Chef Kamila: Kamila Garsztkowiak
Let’s start from where I am now 😊 I have been teaching about the health benefits of plant-based life-style since 2014. I have done it through my own programs, such us 21-Day Bootcamp and Smart Cooking Method, and as well the Food for Life classes by Physicians Committee for Responsible Medicine (PCRM). I have delivered lectures at small gatherings and health festivals as well. It has been the best years of my life as I am truly passionate about what I do and fully dedicated to this path. Recently I have digitalized my programs so that they can hopefully help people to reduce meat consumption in a tasty and conscious way around the world. Switching from a meat-based diet to a diet based on whole grains, fruits, leafy greens and vegetables can be challenging and scary! That is why I am here!

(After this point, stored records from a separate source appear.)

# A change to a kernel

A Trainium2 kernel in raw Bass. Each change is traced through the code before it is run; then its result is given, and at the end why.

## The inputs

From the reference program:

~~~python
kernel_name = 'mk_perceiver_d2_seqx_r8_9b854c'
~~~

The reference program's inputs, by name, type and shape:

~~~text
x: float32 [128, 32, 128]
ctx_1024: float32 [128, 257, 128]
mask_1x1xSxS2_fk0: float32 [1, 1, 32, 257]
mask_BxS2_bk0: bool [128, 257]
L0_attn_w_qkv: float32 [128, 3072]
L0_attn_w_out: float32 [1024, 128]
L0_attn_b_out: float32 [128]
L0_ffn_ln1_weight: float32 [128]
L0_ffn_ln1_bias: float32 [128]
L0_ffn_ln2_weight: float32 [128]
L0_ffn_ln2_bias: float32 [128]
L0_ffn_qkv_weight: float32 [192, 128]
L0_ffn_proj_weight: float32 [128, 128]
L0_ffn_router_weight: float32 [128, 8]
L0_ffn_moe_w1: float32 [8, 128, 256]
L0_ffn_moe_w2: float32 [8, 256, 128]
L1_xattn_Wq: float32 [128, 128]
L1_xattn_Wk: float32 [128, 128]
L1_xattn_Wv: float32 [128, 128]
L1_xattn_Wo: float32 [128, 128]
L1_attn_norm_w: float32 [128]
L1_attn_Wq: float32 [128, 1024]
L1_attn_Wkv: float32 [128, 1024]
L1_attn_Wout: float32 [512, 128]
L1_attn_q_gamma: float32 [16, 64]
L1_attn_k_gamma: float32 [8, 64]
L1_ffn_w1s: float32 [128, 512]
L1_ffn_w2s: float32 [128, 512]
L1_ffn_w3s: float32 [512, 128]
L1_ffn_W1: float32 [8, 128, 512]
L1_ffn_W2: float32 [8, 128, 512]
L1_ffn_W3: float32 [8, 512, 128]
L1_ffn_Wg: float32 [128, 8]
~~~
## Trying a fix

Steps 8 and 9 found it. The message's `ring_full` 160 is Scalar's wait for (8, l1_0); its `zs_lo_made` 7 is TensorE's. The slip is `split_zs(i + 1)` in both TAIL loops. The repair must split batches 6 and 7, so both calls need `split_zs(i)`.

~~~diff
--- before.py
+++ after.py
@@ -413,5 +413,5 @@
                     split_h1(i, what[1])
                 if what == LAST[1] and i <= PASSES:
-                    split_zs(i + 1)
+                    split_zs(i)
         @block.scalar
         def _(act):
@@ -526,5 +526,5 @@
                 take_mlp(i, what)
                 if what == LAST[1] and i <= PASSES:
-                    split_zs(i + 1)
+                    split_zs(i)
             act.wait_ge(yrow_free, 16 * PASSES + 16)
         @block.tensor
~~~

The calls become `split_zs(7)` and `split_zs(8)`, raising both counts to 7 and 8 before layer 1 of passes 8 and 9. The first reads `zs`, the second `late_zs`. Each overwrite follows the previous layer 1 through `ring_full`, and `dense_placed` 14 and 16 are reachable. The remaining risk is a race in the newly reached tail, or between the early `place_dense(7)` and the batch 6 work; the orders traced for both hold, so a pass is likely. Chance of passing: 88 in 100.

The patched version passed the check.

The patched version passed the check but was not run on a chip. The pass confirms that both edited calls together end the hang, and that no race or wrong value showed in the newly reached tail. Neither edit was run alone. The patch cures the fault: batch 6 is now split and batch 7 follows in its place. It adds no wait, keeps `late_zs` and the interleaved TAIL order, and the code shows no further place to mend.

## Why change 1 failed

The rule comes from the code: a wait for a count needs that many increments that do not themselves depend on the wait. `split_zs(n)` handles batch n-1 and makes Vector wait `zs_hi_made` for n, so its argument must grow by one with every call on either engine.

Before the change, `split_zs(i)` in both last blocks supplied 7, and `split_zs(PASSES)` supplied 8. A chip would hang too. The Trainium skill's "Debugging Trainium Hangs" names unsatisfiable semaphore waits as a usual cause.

Let me share with you how it all started. Before I went vegan in 2014, I was working in tourism, luxury wedding planning and event management, and although I enjoyed them all, I wasn’t quite happy, and something was missing. My life changed in May 2014 when Gabor, my Hungarian fiancé decided to go vegan, as well as gluten and sugar-free due to his health issues. We were vegetarian for a month, then switched to a vegan lifestyle overnight.
We are both foodies, so we had to figure out a way to eat delicious, nutritious and versatile meals – this is when my journey as a vegan chef started. I got certified as a plant-based chef and my passion for a healthy living turned into a full-time job. And you must know that I did not like cooking and had no interest in it before. My mom is still shocked that cooking became such a big part of my life! 😉
At first, I was shooting cooking videos for my YouTube channel as a way of sharing recipes, then I was working as a cook in one of the top vegan restaurants in Hungary when I realized that my real life purpose is to educate people about the beauty of a plant-based lifestyle.

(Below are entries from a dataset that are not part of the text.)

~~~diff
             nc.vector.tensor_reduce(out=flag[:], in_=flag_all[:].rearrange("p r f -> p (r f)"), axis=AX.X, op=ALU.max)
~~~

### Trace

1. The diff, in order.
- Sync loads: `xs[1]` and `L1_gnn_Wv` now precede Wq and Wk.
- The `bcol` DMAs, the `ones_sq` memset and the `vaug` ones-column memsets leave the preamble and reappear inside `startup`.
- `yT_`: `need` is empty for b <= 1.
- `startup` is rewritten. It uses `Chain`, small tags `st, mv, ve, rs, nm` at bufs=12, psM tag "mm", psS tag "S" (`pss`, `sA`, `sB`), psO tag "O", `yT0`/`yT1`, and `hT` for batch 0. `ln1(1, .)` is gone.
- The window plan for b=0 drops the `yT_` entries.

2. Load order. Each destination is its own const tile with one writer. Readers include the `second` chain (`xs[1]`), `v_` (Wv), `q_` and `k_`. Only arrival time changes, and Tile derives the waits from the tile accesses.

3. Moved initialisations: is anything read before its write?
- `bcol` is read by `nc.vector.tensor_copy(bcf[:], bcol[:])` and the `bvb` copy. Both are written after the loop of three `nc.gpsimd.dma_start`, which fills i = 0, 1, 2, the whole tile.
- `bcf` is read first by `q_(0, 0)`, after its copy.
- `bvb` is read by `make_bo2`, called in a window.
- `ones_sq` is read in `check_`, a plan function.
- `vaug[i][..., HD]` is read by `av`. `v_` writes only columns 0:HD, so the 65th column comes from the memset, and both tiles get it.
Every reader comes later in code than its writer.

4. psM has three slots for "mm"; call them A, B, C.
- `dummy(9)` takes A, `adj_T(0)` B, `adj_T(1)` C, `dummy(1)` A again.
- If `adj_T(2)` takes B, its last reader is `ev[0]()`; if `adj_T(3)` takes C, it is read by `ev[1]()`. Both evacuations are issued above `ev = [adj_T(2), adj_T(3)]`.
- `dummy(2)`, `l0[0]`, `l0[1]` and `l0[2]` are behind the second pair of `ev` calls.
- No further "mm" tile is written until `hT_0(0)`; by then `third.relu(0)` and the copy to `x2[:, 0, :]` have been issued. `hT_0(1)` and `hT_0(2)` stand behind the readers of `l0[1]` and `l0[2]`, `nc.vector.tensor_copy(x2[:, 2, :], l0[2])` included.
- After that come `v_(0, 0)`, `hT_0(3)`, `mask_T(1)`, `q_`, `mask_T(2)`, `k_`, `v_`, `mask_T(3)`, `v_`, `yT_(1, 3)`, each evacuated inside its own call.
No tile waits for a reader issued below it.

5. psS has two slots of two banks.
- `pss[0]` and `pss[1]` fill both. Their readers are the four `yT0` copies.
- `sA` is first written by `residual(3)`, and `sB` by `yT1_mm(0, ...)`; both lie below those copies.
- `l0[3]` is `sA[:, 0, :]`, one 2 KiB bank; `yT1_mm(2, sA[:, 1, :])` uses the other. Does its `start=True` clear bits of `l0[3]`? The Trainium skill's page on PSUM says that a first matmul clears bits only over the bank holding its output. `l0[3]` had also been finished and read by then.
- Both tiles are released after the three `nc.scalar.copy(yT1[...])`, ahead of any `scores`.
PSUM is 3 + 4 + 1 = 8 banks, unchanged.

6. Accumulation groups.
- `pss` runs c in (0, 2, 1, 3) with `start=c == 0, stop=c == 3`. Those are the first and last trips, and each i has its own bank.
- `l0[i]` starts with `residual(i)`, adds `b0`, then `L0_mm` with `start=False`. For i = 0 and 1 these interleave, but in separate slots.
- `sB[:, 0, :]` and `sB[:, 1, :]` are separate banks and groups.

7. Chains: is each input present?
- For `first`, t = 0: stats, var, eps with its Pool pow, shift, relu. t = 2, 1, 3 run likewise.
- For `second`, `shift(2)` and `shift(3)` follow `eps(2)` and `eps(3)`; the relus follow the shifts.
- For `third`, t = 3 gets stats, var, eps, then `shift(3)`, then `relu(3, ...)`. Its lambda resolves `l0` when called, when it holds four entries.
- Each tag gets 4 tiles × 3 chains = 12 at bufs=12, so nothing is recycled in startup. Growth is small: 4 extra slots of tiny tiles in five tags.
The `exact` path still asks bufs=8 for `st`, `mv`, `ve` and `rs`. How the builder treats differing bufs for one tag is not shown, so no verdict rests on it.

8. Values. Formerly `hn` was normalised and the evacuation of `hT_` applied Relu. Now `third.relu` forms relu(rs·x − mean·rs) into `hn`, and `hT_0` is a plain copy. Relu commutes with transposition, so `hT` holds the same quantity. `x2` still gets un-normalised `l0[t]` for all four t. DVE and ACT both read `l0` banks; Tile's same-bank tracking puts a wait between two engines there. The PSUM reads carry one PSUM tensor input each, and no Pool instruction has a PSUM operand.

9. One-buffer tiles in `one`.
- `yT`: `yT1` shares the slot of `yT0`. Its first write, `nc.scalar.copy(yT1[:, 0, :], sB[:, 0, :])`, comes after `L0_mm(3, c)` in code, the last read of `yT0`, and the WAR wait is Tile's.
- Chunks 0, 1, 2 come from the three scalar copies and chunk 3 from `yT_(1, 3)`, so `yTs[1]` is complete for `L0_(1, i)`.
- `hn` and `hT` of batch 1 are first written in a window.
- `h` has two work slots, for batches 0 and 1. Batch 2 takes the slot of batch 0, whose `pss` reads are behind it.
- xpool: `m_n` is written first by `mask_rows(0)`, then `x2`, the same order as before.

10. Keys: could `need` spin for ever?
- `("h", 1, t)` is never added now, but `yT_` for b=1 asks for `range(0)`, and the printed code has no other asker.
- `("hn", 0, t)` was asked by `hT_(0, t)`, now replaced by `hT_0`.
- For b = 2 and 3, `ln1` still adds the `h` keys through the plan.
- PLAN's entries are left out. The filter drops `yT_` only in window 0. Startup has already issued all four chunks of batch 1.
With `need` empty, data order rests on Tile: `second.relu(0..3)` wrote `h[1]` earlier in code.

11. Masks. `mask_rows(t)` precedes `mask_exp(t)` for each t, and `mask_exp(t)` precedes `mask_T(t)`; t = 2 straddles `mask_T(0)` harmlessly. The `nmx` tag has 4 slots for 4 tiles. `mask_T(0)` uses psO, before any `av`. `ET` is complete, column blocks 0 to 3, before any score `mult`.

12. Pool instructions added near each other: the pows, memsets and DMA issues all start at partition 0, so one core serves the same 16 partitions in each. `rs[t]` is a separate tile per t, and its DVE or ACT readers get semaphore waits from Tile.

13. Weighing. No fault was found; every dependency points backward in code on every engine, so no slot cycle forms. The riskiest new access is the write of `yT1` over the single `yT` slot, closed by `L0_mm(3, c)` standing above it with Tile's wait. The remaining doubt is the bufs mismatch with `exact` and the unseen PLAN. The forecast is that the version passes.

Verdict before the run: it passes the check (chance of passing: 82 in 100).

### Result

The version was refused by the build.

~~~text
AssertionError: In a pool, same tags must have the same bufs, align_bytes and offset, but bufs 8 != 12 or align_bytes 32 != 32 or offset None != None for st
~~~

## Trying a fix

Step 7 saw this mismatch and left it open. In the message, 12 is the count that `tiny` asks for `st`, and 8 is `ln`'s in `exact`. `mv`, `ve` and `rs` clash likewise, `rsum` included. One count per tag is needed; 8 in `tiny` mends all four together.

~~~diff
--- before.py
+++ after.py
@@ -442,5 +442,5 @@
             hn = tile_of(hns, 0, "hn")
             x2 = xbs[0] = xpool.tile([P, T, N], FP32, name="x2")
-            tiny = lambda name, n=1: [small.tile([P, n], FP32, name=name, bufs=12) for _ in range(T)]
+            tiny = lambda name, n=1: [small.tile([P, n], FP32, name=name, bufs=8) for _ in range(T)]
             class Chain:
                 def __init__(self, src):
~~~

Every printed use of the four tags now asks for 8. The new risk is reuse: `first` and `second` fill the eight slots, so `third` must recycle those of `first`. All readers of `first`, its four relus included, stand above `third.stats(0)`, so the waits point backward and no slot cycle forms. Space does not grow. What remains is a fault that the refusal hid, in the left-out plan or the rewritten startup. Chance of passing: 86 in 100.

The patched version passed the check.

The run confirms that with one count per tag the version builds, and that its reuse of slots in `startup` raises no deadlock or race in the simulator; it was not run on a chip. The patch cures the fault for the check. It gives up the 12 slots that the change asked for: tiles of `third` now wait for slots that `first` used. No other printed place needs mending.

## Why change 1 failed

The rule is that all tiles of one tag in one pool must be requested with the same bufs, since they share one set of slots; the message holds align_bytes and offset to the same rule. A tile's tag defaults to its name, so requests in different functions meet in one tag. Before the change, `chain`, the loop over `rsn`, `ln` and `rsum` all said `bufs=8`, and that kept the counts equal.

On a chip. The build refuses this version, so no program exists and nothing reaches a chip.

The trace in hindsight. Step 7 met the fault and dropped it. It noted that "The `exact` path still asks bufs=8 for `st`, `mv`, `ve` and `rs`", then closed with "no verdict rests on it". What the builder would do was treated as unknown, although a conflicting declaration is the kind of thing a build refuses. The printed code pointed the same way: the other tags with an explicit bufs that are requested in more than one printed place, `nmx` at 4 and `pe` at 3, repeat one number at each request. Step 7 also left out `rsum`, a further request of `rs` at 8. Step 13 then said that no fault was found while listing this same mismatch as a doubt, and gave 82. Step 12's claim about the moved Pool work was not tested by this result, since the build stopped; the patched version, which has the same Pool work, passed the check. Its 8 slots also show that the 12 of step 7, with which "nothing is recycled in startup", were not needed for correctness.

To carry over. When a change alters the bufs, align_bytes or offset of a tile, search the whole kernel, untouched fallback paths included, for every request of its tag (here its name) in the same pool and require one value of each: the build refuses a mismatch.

To fulfill this purpose, I got certified as the only Food for Life instructor in Central and Eastern Europe in July 2018. Going to Washington DC, learning from PCRM’s Team and meeting inspiring people from around the world was one of the most amazing experiences of my life.
I became an entrepreneur by opening a vegan home restaurant and cooking school in Budapest in 2018. I have offered a variety of lectures and cooking workshops, which attracted a lot of wonderful people ready for change and improving their health.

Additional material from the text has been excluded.